Synchronous processing:

  • ONLY single page documents supported (latency critical).

  • PDF, TIFF, JPEG, and PNG formats supported

  • accepts S3 file or streamed base 64-encoded image bytes

  • has Built in integrations with A2I

Asynchronous processing:

  • supports single or mutli-page documents

  • supports only PDF or TIFF formats

  • expects data in S3, no streaming

  • has NO Built in integrations with A2I. Integration must be a custom call

Textract SNS notification:

Textract Async call can notify an SNS topic upon job completion. It is important to note that the receiving SNS name MUST start with AmazonTextract*.

Also note that to get Batch job status, monitor an SQS queue NOT using Textract GET operations as those can be throttled.

Augmented AI (A2I) knowledge

Amazon A2I is a fully managed service that makes it easier to incorporate human validation of ML predictions, removing the need to build human review systems or manage large numbers of human analysts. A2I brings humans into the machine learning automated loop; it allows human reviewers to step in when a model is unable to make a high confidence prediction or to audit its predictions.

A2I has 3 main components:

  • A Work Team/Workforce (the “who”): This is the entity that will validate the predictions. It can be 1 of 3 options: Amazon Mechanical Turk workforce, a vendor-managed workforce, or a private workforce.

  • A Human Task UI/Template (the “what”): This defines what the reviewer will see in the A2I console when reviewing the task.

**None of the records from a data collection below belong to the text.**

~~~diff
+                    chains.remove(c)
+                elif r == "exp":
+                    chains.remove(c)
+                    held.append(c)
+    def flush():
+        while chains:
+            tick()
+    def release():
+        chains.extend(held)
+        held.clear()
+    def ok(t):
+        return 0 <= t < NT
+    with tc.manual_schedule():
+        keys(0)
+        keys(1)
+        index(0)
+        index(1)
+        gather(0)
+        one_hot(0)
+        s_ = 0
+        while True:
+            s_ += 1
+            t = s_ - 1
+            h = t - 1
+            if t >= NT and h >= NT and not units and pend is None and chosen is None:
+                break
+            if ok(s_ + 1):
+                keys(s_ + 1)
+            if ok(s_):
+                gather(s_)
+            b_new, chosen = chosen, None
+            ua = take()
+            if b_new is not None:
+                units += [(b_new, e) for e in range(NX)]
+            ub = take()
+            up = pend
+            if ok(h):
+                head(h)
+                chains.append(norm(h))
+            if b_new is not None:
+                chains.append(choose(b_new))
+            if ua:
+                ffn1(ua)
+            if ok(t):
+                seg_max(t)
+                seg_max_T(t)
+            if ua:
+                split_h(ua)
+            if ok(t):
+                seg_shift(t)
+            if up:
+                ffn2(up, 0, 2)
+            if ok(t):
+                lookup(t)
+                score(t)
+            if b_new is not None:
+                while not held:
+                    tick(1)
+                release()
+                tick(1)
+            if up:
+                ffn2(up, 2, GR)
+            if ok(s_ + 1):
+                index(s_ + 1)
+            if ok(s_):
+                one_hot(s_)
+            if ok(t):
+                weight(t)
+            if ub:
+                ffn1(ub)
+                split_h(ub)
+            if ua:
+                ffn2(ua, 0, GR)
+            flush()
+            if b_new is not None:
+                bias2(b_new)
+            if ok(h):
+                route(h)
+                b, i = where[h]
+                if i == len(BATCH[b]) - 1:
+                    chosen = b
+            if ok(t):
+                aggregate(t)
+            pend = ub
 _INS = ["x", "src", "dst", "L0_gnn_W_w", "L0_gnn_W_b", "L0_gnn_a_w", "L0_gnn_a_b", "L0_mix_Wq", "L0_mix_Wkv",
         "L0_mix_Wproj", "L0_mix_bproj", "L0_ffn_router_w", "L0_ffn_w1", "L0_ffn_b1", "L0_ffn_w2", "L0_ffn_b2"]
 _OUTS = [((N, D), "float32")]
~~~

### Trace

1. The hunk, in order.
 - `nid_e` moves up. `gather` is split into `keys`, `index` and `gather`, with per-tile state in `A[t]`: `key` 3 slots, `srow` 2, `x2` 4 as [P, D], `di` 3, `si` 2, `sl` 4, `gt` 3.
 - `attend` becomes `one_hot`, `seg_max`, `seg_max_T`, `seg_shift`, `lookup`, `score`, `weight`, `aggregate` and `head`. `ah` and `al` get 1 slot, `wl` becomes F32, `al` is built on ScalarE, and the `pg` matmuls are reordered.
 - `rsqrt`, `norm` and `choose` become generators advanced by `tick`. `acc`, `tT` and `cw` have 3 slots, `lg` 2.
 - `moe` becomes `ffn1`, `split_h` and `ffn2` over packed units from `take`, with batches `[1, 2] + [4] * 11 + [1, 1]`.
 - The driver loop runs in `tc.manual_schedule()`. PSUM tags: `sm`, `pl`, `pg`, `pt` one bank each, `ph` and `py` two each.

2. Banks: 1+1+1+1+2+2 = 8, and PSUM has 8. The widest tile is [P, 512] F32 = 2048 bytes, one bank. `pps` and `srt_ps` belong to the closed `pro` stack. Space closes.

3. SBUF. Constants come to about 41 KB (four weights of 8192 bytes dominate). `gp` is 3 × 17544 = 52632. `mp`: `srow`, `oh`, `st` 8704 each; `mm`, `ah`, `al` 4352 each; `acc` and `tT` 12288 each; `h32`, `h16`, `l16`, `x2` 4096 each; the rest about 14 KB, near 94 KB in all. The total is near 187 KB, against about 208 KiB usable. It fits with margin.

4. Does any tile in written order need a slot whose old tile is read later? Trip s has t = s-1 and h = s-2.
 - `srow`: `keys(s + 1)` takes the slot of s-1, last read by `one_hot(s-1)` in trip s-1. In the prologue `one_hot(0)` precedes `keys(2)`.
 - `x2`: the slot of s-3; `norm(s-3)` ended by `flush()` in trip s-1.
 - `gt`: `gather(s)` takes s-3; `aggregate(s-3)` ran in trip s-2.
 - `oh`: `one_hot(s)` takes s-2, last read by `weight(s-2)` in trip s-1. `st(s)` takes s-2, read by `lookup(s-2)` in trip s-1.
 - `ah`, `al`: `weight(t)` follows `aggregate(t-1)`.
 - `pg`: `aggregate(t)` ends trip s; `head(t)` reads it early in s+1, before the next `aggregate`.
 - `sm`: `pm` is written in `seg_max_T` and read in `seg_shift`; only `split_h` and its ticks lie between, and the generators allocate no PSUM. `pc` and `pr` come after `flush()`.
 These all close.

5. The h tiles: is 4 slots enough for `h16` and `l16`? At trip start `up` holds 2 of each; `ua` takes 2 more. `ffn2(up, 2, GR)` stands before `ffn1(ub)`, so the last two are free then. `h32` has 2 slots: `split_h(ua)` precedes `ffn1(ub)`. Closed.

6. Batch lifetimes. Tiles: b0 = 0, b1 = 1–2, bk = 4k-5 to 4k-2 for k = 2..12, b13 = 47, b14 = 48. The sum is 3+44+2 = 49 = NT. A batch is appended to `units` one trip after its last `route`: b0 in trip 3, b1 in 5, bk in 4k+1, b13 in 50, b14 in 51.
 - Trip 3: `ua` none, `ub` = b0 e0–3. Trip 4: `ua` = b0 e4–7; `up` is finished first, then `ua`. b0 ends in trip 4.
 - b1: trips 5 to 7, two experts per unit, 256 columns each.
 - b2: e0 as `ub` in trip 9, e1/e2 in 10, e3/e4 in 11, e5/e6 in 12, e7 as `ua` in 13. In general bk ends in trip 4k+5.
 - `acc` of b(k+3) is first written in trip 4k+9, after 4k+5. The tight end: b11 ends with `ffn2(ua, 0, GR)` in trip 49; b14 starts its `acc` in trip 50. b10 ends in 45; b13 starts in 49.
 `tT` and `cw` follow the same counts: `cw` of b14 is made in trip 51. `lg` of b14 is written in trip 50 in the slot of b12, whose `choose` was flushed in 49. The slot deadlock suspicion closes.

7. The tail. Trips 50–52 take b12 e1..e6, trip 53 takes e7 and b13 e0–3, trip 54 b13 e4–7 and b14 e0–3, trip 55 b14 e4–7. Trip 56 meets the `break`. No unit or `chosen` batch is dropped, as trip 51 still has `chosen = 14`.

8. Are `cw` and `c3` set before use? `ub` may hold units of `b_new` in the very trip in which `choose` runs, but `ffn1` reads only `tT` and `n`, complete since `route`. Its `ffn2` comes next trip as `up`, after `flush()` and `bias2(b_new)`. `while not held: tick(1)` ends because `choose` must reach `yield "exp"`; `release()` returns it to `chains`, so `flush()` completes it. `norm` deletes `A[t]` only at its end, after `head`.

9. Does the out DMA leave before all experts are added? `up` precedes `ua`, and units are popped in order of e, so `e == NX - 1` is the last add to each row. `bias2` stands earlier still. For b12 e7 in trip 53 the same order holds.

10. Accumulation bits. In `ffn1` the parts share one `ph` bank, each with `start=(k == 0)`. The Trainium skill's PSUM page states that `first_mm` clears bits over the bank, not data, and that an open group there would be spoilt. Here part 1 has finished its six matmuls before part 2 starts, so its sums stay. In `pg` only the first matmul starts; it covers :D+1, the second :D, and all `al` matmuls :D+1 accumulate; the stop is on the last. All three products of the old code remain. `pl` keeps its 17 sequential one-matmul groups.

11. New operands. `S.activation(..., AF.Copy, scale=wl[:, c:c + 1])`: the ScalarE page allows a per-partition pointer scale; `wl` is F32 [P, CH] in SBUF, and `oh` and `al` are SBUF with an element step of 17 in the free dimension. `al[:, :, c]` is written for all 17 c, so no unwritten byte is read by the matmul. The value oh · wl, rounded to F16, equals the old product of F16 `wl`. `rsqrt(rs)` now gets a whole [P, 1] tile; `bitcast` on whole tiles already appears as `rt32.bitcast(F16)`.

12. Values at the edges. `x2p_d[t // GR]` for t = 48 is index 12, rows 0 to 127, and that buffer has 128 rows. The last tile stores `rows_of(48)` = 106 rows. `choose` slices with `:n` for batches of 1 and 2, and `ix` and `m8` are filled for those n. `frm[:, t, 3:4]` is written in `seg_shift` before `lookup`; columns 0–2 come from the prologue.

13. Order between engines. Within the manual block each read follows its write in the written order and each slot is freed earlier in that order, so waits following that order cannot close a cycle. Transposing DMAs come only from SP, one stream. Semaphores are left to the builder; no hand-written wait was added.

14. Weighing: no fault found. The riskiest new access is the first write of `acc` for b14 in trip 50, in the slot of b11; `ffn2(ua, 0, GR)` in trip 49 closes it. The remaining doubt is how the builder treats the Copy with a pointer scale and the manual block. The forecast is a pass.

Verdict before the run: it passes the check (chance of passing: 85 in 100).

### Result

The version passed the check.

  • A Workflow Definition (the “when”): This defines the configurations and conditions to trigger the human review. It includes the Workforce and the UI template, plus other configurations, such as how many reviewers should review a particular task and the maximum allowed review time is.

A2I has built-in integration with Rekognition and SYNCHRONOUS Textract calls.

Notes:

A2I must have read permission for SageMaker to the S3 bucket that the images is stored in. The S3 bucket MUST also have CORS enabled.

Note that the throughout for MTURK and a private workforce are 100 and 5000 in flight messages at a time PER workflow definition. One way to work around this is to create more than one workflow definition and distribute load across them.